Ukraine wins UK Supreme Court case concerning English court case over $3bn Russian loan
Ukraine has won a significant hurdle in a seven-year-long English court dispute over a $3 billion Russian loan, with the case now set to proceed to a full trial before the High Court.
In an 85-page judgment handed down this morning, the UK Supreme Court unanimously held that the Law Debenture Trust Corporation plc, acting on behalf of the Russian Federation, is not entitled to summary judgment.
Alex Gerbi, partner at global law firm Quinn Emanuel leading the case for Ukraine, said: “Ukraine greatly welcomes this opportunity to present its case on duress to the English court on the merits, and to have a full public and impartial judicial consideration of that case, with the requirement for full disclosure by Russia in respect of its conduct towards Ukraine.”
The legal battle concerns Eurobonds which were issued by Ukraine to Russia in 2013, with a nominal value of $3 billion and carrying annual interest of five per cent. In substance this amounted to a loan of $3 billion by Russia to Ukraine, repayable in December 2015.
The Law Debenture Trust Corporation plc acted as the trustee of the notes, which were constituted by a trust deed. The trustee and Ukraine chose to have the trust deed governed by the law of England and Wales and specified that the courts of England and Wales have exclusive jurisdiction to hear any disputes arising out of it.
Ukraine maintains that it undertook the transaction following massive economic and political pressure from Russia to induce Ukraine not to enter into an association agreement with the European Union and to accept Russian financial support instead. That pressure is alleged to have been unlawful under international law and in any event illegitimate.
Shortly afterwards, Russia invaded Crimea and purported to annex it. Ukraine contends that Russia has since interfered militarily and succeeded in destabilising and causing huge destruction across eastern Ukraine. The Supreme Court heard the appeal before Russia’s invasion of Ukraine in February 2022 and has not been asked to consider the invasion or events which have followed.
Ukraine initially made some payments under the notes, but it failed to repay them when they matured on 21 December 2015. The trustee therefore issued proceedings against Ukraine, claiming the sums due to Russia.
Ukraine filed a defence which alleged, among other things, that: Ukraine lacked capacity to enter into the transaction by which the notes were issued as a matter of Ukrainian law; the Ukrainian finance minister lacked authority to enter into the transaction; Ukraine was entitled to avoid the notes because of duress arising from Russia’s unlawful and illegitimate threats and pressure, including restrictive trade measures and threats to Ukraine’s territorial integrity and independence; and Ukraine was entitled to rely on the public international law doctrine of countermeasures to decline to make payment.

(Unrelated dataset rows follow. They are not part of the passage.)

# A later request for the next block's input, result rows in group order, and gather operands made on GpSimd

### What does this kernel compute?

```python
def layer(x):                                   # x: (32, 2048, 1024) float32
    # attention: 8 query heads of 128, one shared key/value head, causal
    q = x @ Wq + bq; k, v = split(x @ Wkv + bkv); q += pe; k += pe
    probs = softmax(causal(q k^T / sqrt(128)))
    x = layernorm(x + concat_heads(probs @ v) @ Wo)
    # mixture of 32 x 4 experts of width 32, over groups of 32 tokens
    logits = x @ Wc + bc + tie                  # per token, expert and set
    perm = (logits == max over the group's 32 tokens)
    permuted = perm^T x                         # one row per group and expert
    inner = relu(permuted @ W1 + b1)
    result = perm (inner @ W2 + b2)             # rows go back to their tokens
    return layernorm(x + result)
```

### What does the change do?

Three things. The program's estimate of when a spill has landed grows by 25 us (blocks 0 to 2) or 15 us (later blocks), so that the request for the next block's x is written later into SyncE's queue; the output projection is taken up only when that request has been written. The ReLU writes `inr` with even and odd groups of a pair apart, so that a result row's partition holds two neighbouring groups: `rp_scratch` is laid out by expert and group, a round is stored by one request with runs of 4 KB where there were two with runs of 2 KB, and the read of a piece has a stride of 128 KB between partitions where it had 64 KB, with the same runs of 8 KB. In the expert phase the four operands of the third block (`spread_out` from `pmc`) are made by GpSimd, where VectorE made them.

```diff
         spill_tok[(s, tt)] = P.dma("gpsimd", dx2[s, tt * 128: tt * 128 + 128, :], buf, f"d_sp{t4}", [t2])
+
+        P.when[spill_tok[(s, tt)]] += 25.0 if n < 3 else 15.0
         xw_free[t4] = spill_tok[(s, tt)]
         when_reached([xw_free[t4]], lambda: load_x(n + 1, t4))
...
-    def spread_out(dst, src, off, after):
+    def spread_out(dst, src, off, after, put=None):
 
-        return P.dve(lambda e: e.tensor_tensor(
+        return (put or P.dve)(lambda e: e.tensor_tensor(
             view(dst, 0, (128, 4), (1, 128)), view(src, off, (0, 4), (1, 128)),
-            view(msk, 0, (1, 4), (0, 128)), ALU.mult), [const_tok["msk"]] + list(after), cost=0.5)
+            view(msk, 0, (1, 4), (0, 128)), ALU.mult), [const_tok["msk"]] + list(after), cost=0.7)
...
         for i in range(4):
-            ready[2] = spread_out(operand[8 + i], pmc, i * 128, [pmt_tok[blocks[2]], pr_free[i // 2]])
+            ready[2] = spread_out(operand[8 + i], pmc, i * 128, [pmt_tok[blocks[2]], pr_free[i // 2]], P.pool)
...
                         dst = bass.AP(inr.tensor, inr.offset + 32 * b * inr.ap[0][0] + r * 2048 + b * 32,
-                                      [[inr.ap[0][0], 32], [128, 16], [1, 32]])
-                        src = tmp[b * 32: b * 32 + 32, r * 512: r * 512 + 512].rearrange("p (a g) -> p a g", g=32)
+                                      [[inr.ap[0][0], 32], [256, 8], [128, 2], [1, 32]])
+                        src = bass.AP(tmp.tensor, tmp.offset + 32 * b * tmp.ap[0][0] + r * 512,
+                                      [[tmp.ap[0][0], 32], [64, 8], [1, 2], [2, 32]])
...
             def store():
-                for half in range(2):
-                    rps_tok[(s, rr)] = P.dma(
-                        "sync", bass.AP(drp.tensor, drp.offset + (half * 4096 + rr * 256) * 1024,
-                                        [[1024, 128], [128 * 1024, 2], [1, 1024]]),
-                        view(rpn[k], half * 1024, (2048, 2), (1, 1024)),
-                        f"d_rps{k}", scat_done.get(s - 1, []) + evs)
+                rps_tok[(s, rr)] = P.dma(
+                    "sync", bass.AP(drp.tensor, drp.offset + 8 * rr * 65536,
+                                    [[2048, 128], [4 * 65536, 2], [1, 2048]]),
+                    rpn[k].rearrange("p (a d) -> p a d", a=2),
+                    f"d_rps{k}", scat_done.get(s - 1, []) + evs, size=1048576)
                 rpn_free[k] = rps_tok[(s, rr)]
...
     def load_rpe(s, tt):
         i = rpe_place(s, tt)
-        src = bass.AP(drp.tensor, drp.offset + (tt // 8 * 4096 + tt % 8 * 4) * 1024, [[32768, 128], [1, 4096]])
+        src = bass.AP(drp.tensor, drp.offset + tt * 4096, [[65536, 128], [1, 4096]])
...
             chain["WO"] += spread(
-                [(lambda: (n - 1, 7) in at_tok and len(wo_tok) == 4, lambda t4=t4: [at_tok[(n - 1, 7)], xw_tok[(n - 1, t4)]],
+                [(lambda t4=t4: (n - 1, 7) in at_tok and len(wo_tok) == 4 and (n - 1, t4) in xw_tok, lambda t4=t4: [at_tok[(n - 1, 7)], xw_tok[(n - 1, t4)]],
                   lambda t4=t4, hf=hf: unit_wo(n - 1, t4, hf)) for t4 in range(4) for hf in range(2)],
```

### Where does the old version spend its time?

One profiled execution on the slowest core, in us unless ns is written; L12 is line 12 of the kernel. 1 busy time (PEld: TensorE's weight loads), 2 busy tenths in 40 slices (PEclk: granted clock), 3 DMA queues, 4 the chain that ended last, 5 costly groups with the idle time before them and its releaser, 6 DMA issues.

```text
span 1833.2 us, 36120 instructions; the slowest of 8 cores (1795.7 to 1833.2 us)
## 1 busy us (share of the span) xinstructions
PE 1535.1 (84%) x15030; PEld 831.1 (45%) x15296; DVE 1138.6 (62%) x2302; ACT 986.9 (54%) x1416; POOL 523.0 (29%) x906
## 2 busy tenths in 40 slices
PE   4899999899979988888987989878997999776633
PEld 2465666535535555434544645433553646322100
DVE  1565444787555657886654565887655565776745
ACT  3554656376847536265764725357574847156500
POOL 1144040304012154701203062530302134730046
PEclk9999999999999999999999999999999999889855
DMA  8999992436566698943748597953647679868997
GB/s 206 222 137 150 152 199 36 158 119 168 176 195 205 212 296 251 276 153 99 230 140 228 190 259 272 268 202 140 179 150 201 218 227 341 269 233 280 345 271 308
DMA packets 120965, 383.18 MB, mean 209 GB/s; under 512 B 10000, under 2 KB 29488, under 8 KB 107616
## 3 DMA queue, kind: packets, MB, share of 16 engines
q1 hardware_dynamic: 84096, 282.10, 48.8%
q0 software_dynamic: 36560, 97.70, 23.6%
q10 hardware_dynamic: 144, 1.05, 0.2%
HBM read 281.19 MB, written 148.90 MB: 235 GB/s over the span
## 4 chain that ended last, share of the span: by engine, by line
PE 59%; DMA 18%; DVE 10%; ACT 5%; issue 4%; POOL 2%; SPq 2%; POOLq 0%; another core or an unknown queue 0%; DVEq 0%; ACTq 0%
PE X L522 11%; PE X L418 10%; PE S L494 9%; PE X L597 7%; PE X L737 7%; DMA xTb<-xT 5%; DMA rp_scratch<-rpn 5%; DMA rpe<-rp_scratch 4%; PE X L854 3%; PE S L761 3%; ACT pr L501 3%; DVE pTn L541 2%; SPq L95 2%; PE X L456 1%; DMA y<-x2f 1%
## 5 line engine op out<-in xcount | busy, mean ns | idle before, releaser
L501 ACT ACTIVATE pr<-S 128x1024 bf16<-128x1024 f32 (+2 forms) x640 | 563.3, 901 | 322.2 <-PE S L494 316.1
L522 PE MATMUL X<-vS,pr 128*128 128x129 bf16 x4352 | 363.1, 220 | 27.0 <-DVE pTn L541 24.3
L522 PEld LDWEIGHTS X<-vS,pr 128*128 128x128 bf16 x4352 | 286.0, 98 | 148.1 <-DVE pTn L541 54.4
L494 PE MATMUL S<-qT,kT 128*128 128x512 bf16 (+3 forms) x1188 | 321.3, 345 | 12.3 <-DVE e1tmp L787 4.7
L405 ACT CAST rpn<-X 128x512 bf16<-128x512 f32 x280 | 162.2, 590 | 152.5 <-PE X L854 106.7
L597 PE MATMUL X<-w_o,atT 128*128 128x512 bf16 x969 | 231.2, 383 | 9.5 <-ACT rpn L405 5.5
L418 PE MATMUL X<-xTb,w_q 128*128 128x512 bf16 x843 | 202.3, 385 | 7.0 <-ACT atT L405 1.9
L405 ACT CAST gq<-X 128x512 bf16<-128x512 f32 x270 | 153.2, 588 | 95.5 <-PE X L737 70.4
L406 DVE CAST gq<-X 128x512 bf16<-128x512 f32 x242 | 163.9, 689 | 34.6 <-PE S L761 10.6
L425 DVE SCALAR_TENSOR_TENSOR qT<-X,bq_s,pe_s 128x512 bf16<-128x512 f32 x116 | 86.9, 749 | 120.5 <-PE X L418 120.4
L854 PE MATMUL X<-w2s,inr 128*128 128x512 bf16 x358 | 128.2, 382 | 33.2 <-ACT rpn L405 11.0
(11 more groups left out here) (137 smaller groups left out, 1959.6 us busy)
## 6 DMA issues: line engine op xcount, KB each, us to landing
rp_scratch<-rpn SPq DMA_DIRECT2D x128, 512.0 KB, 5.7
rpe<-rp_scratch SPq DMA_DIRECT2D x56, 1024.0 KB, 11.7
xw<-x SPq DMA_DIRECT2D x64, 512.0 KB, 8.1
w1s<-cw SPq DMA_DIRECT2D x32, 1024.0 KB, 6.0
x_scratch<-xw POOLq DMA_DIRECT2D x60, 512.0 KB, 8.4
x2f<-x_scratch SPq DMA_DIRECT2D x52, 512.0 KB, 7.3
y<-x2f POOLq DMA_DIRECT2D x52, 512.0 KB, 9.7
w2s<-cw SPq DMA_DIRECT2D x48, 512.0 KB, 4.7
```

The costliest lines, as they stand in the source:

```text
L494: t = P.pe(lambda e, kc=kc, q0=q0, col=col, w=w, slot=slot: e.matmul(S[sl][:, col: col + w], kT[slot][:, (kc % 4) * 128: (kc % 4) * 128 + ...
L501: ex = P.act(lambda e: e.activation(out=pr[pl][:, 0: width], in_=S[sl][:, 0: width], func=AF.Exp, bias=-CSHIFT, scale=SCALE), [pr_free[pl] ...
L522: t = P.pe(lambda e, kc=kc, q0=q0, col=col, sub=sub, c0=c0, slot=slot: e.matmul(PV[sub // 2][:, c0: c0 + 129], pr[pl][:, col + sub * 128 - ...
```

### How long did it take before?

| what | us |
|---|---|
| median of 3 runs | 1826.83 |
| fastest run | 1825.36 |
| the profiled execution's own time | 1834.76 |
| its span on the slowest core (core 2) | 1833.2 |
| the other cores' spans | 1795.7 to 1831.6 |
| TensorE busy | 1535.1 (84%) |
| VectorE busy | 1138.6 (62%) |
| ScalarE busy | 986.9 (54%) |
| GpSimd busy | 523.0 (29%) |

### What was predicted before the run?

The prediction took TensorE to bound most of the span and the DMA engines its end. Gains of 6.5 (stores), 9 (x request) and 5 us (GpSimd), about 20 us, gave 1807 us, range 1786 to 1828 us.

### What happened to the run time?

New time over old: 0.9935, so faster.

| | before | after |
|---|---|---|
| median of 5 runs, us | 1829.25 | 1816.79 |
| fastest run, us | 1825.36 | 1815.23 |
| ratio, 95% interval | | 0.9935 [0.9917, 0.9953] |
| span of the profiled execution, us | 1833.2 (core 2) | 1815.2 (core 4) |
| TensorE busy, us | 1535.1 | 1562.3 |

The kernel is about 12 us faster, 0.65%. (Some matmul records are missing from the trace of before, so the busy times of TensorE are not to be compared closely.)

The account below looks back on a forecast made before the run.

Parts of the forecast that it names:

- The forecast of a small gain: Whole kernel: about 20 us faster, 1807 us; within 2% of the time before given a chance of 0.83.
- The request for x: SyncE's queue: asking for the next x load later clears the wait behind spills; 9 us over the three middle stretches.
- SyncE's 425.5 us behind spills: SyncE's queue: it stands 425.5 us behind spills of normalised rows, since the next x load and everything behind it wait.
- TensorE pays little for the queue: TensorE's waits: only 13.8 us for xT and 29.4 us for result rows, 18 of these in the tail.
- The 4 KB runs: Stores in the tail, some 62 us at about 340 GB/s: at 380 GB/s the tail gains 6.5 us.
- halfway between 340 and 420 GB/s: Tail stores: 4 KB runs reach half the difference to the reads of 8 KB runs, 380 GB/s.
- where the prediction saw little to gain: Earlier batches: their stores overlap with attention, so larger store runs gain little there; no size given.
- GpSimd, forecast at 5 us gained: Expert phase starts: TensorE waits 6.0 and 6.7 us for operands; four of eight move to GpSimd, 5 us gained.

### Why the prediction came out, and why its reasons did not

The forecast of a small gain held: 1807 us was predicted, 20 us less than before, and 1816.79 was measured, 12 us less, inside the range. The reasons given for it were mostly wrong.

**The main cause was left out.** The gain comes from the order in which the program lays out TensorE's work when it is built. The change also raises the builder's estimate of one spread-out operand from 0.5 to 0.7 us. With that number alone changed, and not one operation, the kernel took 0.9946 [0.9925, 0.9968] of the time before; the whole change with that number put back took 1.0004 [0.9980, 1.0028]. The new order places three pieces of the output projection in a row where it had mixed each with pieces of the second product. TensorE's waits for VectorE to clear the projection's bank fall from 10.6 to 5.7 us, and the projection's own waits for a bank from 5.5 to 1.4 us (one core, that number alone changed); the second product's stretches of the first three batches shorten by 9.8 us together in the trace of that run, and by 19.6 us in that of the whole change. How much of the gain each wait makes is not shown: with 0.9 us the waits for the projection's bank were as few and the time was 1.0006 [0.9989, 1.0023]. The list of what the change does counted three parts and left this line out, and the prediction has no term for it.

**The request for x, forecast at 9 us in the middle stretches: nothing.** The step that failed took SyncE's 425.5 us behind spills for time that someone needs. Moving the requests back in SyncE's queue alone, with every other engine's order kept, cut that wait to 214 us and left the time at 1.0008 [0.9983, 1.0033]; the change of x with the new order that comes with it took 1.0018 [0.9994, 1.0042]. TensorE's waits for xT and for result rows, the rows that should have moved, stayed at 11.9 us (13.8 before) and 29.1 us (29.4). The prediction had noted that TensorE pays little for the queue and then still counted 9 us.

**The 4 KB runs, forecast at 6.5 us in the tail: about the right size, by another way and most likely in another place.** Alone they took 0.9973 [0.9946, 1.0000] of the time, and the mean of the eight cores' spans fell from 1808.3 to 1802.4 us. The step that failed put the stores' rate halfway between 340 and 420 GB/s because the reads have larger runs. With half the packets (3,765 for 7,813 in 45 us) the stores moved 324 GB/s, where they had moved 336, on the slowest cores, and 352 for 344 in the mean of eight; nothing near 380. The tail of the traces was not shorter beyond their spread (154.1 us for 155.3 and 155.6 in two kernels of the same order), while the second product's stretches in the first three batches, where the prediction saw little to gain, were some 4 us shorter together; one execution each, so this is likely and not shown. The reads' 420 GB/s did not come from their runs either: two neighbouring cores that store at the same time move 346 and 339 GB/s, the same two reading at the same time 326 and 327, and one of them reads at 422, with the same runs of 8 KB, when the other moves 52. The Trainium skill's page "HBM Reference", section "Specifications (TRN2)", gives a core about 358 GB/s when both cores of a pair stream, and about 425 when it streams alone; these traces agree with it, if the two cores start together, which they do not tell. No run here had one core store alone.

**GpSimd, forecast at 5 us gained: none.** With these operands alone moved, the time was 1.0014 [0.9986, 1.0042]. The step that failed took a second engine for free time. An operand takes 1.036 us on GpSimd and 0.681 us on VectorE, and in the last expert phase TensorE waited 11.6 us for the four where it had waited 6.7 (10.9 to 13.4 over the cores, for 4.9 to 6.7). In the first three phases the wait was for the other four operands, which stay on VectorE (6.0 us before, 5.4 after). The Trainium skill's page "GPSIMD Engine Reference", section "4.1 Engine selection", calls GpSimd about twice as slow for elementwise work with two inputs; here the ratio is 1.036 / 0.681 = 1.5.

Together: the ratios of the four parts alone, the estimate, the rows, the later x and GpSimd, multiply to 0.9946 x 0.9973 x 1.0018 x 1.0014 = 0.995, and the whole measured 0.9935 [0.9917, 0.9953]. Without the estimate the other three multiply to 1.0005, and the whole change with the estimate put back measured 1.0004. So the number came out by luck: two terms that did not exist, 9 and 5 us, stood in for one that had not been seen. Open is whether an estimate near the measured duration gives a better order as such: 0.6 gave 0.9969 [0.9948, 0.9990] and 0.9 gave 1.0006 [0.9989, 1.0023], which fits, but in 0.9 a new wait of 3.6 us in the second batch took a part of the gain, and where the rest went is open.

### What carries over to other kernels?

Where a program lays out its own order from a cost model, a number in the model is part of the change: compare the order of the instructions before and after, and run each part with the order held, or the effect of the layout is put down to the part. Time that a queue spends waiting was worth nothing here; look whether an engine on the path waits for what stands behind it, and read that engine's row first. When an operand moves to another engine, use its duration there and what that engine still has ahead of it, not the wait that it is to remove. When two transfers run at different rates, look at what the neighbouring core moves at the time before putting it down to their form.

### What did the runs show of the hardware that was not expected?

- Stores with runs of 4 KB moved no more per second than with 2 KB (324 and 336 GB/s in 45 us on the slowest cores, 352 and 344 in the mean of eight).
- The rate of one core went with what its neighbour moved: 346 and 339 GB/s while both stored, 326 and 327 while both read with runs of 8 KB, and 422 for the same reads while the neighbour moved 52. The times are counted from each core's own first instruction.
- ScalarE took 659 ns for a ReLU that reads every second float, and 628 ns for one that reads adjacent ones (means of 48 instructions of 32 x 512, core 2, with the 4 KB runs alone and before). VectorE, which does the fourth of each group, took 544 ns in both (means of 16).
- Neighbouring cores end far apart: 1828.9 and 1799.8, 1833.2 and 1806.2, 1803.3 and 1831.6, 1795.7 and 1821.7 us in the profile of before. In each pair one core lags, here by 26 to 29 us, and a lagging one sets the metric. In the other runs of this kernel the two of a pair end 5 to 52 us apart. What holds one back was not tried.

A trial judge granted the trustee’s application for summary judgment, deciding in the trustee’s favour without a trial and ordering Ukraine to pay the sums due. On appeal, the Court of Appeal upheld the trial judge’s conclusions on the issues of capacity, authority and countermeasures, but held that the claim could not be decided without a trial because Ukraine had an arguable and justiciable defence of duress.
The Supreme Court today held that the trustee is not entitled to summary judgment. This means that Ukraine will be permitted to defend the claim for the sums due under the notes at trial before the High Court.
Lord Reed, Lord Lloyd-Jones and Lord Kitchin gave the majority judgment, with which Lord Hodge agreed. They hold that Ukraine should be permitted to defend the claim on the ground of duress, but only to the extent that it is based on duress of the person or of goods resulting from Russia’s alleged threatened use of force. Ukraine’s defences on the issues of capacity, authority and countermeasures should be struck out.
Lord Carnwath gave a judgment in which he agreed with the majority on the issues of capacity and authority. However, he would have allowed the defence of duress to proceed to trial on a broader basis than the majority. He also considers that the countermeasures defence should be permitted to proceed.